A crack sales team of seasoned professionals securing millions of dollars worth of sales. It’s a business owner’s dream.
On the surface, it may seem like building a great sales team takes the skills of a well-practiced human resources professional. But that’s only partly true. The other critical factor that will dictate your team’s success is the quality of sales materials.
The topic may seem unglamorous, but the tools you put into the hands of your salespeople do make an impact.
But that’s obvious, isn’t it? Good sales materials lead to effective sales people, which leads to increased revenue.
So the better question is, When’s the right time to update your sales materials?
There’s a simple answer to that question. When sales materials don’t work, update them.
Insight Into Sales
Let’s work backwards from this proposition. Unless you have a system in place to monitor calls and emails, you won’t know your sales materials aren’t working until it’s too late. Sales are slumping, salespeople are leaving the company, leads are dropping off—these are signs that your sales materials were outdated five years ago.
Before you have to overcome a serious sales deficit, put systems in place to test your sales materials.
Test. Then Test Some More.
Cold calling and email templates need tweaking to get them right. Here’s a few ways to monitor and test results:
- AB split testing emails let you see real-time responses from leads.
- Call recording lets you track calls to book meetings or demos.
Testing that truly informs your sales collateral should include looking at factors like:
- The best time of day to call or email.
- The online materials that get click throughs.
- The emails with the best open rates or view rates.
Put the Testing Into Action
Let the insights you gain from testing emails and calls inform the revisions you make to sales materials. Here’s how to put better tools into salespeople’s hands:
- Emails. Give the sales team a centralized place (like a Google Doc) where they can access the five main templates they need when talking to leads. Emails should unify your brand and motivate the lead to action. The templates should follow the sales funnel from landing the first meeting to getting a response after a demo to following up and asking for referrals. Then, the salesperson can personalize the emails based on the contact he has with the lead.
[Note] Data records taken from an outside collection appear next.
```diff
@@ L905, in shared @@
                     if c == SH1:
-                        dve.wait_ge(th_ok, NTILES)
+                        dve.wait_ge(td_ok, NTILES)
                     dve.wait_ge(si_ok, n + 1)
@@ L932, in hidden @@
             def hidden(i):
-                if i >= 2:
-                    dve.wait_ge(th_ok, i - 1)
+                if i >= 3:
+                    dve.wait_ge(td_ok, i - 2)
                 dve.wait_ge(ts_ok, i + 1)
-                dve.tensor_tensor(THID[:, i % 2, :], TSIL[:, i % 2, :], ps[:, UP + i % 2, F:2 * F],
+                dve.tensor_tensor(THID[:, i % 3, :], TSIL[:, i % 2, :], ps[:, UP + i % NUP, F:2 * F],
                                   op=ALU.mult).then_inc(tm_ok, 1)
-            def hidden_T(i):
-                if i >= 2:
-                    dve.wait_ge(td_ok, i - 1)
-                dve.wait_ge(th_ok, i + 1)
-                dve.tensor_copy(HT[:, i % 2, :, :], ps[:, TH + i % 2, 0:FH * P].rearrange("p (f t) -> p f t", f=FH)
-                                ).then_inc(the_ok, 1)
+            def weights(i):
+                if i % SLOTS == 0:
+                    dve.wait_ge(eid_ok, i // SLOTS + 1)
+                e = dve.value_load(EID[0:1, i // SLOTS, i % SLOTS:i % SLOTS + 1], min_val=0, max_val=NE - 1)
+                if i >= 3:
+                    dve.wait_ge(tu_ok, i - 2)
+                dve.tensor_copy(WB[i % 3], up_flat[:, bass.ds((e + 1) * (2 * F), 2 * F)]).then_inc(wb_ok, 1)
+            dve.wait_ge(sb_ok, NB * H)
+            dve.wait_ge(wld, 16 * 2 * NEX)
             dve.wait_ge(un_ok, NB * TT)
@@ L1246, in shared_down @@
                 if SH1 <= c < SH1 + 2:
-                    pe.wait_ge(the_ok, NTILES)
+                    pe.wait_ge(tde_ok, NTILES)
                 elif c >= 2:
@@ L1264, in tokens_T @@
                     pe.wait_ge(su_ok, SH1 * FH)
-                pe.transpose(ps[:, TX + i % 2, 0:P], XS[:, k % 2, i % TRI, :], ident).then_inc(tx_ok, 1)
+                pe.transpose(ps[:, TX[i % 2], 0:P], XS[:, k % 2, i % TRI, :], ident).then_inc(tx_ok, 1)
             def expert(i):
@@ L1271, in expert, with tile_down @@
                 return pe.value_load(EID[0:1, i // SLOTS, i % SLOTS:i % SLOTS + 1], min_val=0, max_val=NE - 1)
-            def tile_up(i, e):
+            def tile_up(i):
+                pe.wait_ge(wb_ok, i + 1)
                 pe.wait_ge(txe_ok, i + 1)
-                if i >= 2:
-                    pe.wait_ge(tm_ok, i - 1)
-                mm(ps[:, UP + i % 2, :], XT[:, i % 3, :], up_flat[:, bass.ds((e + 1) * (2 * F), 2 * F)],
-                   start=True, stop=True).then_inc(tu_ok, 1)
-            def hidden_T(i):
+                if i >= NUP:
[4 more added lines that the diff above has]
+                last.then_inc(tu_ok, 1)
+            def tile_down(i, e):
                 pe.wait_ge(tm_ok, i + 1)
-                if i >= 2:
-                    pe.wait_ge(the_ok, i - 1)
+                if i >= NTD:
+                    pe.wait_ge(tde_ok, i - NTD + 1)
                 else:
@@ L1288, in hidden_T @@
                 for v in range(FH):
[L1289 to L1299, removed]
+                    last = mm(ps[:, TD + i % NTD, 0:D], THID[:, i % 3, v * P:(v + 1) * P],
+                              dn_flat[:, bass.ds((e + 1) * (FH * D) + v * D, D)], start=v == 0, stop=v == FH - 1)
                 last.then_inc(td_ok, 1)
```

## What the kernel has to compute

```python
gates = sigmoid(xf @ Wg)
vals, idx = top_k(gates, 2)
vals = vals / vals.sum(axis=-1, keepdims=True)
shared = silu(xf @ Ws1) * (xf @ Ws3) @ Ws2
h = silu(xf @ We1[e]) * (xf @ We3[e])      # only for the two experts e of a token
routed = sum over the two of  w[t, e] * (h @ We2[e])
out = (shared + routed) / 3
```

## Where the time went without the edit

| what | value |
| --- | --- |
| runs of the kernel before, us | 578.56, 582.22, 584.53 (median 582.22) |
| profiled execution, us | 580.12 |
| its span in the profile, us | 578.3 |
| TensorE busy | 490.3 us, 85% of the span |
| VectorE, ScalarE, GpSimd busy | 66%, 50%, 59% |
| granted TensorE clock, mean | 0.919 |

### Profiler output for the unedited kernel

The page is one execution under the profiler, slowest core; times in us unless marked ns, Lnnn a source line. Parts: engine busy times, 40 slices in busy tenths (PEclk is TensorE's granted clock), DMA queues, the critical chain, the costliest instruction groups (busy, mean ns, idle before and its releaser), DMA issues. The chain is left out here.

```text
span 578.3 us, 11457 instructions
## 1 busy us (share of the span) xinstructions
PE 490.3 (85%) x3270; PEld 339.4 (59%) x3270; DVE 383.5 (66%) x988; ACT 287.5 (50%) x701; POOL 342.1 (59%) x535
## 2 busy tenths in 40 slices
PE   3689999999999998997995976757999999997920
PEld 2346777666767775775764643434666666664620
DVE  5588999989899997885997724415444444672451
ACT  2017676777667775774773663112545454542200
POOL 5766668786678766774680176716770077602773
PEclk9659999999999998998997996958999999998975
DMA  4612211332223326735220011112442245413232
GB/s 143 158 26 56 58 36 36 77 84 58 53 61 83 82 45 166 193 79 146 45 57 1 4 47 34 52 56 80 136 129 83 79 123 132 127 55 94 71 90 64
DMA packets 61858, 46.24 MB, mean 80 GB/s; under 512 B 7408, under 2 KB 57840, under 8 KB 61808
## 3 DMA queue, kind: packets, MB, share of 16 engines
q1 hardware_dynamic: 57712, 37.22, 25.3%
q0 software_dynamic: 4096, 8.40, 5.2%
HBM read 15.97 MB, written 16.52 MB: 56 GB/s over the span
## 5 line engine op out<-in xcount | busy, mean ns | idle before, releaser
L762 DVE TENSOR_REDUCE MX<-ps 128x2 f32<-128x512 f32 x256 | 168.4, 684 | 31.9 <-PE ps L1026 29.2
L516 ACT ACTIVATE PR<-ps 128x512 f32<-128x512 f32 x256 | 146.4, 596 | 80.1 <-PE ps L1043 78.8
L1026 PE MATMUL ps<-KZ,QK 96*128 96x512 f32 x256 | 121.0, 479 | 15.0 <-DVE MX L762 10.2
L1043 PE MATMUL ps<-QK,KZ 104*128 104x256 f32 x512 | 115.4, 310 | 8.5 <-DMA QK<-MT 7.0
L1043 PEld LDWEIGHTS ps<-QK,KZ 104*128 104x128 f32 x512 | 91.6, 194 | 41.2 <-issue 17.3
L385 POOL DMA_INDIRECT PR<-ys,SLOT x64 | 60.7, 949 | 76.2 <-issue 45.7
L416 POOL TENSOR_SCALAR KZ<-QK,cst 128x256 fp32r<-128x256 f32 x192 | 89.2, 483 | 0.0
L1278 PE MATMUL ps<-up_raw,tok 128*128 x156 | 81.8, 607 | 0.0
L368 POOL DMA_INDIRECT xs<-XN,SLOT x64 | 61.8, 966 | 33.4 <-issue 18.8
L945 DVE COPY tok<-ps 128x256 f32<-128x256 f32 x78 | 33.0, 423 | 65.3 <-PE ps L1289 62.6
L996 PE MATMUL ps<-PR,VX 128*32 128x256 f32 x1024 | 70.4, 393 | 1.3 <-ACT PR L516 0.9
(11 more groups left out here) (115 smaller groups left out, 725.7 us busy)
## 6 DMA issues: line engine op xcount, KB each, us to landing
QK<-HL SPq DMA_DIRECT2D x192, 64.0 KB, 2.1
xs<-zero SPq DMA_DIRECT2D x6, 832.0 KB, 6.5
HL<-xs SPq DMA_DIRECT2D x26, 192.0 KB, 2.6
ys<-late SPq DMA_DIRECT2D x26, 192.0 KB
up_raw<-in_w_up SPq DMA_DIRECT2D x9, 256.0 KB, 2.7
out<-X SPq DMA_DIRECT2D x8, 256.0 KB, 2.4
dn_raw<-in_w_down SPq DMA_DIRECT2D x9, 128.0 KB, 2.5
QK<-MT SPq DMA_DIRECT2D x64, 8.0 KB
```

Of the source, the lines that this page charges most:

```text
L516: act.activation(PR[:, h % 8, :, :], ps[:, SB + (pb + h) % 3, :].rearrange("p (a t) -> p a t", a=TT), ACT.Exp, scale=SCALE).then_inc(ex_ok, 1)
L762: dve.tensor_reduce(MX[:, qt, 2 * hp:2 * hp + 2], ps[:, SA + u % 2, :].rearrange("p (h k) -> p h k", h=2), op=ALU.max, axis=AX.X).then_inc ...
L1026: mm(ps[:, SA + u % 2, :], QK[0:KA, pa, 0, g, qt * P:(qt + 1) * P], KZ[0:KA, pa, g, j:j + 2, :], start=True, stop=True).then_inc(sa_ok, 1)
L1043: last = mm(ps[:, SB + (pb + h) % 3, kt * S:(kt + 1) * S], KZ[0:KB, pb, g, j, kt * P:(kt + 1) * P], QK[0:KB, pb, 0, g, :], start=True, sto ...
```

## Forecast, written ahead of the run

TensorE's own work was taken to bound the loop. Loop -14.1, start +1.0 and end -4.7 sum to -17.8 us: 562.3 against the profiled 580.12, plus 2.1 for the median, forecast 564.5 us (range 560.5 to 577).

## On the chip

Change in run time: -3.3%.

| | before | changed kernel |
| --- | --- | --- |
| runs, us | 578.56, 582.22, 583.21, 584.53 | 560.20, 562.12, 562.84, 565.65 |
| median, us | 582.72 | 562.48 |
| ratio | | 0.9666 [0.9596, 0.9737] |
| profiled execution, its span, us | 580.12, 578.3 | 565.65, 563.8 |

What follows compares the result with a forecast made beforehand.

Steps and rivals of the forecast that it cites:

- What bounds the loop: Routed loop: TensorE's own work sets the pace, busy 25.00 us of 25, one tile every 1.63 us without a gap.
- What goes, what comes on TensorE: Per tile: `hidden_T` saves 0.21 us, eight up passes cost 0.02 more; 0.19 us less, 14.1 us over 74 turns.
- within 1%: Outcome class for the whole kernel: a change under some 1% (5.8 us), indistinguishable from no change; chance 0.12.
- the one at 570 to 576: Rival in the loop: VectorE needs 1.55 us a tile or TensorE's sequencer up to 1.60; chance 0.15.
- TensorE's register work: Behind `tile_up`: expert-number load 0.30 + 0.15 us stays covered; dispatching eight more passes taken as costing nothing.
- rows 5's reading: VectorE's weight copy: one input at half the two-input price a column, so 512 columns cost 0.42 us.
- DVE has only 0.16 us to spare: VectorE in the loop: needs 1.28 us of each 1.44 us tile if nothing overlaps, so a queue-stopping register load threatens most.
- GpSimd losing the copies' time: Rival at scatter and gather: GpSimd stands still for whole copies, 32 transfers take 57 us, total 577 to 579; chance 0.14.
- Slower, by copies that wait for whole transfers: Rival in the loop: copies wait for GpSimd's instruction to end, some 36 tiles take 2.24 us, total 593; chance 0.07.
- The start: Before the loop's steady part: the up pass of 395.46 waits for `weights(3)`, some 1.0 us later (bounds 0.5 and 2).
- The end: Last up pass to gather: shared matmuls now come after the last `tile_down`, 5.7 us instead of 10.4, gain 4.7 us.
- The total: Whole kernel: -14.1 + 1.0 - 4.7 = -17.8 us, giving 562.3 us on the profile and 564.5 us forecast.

- Cold calls. Face-to-face meetings and phone calls require different sales materials. For cold calls, develop scripts for the sales team to follow as they interact with leads at every point of the sales process. (For face-to-face encounters, the sales team needs a relevant, eye-catching flyer to hand out. A one-page paper that highlights the product or service in a compelling way using clean, simple graphics gets results. The sales team can print it out on any printer, and it’s easier to get a hold of than a complicated tri-fold pamphlet or color flyer.)
Invest in the best possible sales team you can, but make the tools you put into their hands just as much a priority. Remember, these tools represent your brand, and they help your sales team better represent your company, too.